Dusk sets in one of the communities where the Peacebuilding Project works: Comitancillo, Guatemala. Photo by Janey Fugate.

Saint Lucia: Family counseling and support to youth in the Caribbean adapts

The USAID-funded Community Family and Youth Resilience (CFYR) Program, which works in Guyana, Saint Lucia, and St. Kitts and Nevis, is actively seeking ways to continue supporting youth and families during the COVID-19 crisis through one of its core interventions, “Family Matters.” The family counseling model works with youth to lower their risk of engaging in crime and violence.

Counseling sessions will now be moved fully online, using internet platforms or the phone. Counselors in all three focus countries will also look for opportunities to connect families with local government resources and services to help them cope with any new challenges they may be facing due to the crisis.

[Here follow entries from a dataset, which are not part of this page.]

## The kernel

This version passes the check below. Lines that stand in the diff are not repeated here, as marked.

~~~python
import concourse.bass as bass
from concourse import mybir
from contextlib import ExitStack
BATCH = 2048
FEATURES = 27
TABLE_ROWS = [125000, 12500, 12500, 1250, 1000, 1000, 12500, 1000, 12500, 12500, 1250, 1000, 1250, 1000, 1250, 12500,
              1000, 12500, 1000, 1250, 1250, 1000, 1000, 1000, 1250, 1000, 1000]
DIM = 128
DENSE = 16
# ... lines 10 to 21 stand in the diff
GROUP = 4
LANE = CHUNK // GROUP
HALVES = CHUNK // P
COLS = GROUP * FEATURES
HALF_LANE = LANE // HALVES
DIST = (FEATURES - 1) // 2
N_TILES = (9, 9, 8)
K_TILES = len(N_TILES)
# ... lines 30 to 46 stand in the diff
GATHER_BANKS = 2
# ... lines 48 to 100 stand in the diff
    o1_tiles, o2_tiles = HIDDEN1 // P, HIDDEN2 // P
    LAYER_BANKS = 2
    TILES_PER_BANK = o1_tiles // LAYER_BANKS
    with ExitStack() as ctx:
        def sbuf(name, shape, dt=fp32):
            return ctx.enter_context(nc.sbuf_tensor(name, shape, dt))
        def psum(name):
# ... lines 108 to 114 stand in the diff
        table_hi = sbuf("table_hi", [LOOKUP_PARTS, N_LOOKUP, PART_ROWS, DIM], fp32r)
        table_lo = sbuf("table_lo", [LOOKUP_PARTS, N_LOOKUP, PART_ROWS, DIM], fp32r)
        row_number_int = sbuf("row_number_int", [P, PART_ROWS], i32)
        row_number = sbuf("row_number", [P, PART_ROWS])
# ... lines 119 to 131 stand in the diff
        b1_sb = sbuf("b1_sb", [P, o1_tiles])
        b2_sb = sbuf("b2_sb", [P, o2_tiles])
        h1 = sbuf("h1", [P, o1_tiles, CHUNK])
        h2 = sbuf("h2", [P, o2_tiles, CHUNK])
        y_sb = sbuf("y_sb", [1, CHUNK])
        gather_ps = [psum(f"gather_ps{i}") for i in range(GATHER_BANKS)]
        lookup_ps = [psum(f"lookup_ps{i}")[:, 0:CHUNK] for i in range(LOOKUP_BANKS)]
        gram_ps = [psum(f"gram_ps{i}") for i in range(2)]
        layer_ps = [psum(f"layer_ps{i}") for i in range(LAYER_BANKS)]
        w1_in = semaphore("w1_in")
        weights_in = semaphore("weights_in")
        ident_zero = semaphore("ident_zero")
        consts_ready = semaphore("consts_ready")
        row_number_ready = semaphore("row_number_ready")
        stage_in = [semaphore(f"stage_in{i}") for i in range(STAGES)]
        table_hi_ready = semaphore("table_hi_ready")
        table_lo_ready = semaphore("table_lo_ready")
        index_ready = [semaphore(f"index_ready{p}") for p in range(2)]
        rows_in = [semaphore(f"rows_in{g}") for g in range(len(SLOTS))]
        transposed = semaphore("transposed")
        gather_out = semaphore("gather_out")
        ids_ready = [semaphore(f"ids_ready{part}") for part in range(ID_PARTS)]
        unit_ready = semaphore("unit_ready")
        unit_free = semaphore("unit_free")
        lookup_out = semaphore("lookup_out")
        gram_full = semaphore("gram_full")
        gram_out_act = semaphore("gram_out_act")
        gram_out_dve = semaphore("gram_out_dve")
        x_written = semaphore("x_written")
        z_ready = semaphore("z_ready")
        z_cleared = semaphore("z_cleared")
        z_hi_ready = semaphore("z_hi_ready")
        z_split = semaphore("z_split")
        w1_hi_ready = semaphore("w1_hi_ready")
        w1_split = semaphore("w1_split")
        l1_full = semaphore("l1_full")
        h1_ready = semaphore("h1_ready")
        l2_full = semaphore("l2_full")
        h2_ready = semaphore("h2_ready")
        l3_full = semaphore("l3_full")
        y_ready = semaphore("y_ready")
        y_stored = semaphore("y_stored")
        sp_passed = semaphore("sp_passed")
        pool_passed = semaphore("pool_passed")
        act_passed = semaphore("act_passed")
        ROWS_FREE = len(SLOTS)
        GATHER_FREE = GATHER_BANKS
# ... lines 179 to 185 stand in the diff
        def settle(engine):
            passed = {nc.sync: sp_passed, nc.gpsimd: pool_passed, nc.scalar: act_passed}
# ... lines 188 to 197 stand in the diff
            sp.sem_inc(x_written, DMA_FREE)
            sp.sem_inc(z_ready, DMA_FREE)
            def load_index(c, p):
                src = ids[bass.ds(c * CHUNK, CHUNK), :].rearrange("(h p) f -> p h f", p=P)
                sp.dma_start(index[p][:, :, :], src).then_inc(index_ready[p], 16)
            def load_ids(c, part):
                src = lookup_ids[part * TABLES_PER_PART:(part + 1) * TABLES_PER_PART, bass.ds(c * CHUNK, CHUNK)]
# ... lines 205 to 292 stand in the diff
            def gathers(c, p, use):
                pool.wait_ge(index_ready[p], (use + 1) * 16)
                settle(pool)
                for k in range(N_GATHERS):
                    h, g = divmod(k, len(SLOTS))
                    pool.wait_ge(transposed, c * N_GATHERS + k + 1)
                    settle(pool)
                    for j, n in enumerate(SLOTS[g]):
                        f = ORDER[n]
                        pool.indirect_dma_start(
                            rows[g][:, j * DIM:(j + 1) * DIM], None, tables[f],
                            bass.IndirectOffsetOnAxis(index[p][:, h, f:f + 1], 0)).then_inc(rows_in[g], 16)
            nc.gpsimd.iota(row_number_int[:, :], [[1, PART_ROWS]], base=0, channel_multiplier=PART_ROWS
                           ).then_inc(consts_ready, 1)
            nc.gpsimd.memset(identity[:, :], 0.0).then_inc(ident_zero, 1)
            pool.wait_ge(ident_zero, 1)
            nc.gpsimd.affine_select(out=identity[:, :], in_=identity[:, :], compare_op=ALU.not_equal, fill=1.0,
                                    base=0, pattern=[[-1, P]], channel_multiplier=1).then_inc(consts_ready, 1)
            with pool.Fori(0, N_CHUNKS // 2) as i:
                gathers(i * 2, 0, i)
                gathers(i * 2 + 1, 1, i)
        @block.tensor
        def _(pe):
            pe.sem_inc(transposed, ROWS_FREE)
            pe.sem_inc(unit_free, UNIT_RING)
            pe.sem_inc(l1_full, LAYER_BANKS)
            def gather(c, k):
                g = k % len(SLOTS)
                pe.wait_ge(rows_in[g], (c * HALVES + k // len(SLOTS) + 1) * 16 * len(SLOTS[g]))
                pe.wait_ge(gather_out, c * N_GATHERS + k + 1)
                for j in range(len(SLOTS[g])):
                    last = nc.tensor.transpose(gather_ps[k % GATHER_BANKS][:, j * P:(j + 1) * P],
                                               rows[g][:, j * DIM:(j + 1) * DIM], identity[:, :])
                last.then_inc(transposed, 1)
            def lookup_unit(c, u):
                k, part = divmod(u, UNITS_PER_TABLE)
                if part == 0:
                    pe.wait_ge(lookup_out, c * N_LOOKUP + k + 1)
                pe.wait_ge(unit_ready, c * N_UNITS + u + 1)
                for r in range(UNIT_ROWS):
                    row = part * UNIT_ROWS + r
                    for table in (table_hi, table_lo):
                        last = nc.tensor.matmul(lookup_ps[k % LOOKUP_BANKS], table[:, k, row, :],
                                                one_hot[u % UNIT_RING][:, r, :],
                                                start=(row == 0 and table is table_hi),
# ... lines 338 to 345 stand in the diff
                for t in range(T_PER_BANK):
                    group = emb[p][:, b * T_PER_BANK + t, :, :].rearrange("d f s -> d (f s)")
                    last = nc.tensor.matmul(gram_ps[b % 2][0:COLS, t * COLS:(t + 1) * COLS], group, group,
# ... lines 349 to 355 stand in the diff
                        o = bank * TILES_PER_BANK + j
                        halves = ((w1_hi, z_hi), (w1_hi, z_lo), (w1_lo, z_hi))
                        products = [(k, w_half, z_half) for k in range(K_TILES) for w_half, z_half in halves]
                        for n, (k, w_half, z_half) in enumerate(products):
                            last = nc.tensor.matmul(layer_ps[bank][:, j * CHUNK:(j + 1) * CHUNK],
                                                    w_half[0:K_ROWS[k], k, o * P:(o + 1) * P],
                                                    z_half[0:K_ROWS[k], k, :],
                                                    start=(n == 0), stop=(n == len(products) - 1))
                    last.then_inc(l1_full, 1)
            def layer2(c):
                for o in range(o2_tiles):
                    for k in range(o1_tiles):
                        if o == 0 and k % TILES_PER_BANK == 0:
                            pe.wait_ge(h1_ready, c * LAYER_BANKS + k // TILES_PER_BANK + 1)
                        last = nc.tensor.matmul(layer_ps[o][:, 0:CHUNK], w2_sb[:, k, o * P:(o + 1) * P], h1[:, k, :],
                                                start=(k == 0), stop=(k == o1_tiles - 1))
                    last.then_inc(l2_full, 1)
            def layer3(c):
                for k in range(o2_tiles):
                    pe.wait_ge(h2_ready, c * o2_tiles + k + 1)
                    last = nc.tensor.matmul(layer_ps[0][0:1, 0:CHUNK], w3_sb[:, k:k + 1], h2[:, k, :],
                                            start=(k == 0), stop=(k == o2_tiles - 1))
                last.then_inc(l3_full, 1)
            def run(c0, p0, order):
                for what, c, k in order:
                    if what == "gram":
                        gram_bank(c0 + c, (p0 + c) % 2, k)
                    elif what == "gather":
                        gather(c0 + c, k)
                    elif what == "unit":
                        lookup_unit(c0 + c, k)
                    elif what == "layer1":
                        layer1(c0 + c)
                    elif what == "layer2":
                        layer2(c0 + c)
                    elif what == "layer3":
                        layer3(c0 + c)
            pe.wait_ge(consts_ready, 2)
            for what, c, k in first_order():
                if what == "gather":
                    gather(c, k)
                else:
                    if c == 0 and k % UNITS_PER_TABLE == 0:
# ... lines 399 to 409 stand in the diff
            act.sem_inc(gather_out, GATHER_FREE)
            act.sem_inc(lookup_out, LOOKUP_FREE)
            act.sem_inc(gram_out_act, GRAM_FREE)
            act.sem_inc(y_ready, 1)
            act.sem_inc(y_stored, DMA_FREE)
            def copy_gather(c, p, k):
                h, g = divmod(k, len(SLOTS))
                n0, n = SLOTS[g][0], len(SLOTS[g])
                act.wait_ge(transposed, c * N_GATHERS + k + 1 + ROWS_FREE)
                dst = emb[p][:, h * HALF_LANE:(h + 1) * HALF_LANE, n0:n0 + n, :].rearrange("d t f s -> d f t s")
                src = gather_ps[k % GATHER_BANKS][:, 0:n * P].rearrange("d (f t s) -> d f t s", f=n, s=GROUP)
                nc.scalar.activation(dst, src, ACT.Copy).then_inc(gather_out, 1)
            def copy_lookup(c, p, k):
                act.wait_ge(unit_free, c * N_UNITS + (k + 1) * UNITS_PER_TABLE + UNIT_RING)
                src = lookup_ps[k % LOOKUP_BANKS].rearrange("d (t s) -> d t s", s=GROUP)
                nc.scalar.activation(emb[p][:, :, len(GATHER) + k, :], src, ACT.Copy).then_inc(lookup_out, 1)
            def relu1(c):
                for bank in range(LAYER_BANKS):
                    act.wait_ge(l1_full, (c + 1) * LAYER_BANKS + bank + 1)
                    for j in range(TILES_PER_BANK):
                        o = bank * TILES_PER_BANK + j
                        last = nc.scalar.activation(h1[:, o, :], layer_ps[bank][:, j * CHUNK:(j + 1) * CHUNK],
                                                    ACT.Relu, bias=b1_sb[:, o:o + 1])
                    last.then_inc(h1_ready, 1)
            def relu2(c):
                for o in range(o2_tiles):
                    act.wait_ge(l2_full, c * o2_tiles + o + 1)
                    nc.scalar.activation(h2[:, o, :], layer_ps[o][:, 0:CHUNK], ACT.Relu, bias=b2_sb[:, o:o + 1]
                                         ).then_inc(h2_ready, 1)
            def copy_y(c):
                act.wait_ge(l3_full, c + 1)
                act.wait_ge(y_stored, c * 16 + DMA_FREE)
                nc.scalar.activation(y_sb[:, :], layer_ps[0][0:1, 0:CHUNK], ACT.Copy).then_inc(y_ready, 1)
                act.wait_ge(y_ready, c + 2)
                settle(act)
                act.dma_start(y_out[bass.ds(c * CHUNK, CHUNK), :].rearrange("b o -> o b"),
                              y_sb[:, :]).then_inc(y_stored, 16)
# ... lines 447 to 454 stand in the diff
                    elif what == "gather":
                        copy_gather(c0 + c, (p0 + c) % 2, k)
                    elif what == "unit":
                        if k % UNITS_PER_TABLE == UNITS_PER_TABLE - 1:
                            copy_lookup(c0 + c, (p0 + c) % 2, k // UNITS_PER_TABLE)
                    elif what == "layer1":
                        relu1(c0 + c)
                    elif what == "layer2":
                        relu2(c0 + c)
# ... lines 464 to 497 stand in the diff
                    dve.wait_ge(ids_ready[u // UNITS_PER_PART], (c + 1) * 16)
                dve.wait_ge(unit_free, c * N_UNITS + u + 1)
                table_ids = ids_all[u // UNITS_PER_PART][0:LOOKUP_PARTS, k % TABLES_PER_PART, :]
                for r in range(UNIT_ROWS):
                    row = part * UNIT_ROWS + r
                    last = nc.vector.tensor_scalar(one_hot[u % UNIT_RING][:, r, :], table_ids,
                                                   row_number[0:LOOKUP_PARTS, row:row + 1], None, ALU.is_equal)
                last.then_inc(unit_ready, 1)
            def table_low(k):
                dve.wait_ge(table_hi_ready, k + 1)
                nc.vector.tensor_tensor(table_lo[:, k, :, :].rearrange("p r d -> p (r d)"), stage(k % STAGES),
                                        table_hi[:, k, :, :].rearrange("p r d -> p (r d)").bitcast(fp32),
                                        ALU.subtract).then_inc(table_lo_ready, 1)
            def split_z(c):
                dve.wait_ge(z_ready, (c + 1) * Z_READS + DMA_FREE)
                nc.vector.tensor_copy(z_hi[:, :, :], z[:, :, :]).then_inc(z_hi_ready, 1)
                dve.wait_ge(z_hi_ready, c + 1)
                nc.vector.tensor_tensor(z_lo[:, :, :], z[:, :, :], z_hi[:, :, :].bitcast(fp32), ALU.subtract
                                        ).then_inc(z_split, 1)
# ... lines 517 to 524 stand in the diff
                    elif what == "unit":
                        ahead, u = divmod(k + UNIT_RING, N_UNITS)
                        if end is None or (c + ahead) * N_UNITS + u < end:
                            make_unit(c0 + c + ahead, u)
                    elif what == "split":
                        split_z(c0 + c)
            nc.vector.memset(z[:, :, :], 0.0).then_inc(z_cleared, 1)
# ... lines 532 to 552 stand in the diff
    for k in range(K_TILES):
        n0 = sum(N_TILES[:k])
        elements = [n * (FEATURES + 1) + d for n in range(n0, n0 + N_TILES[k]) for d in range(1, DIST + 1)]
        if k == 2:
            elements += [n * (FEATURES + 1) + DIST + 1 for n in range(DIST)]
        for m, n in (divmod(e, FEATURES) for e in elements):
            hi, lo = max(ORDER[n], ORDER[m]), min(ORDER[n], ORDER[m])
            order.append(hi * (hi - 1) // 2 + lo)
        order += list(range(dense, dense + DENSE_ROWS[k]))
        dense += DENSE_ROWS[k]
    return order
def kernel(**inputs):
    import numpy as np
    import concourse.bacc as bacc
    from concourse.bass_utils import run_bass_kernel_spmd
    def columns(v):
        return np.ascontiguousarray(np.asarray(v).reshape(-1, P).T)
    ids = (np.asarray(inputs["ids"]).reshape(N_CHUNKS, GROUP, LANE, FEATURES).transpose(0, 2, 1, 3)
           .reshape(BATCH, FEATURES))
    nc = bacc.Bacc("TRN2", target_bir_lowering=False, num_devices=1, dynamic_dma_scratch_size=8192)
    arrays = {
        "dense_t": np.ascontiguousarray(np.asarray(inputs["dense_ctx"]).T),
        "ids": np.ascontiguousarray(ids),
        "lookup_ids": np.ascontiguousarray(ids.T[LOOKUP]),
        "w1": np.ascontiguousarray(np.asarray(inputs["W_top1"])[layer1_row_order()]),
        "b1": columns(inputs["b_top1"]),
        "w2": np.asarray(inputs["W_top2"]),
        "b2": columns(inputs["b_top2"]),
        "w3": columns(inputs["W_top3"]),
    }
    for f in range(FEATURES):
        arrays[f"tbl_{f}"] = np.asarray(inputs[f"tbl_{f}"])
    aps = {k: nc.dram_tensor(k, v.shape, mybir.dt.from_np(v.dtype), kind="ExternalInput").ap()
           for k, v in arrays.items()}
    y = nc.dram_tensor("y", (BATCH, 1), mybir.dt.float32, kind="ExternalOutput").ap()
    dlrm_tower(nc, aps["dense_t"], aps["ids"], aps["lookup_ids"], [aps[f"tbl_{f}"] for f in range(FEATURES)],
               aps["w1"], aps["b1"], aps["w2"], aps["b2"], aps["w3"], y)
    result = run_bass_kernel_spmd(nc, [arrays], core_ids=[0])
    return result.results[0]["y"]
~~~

With the region’s economy largely reliant on tourism and other service-related industries, the closing of hotels and travel bans will mean that many of the young men and women the project has supported with job trainings and employment may lose their jobs. The project is actively looking at ways to engage youth via online platforms to collaborate on how best to support them. For youth who were involved in workforce programs, engaged in our after-school programs and for our Community Enhancement Committee members, CFYR staff is working to create some virtual sessions to maintain their engagement and support them.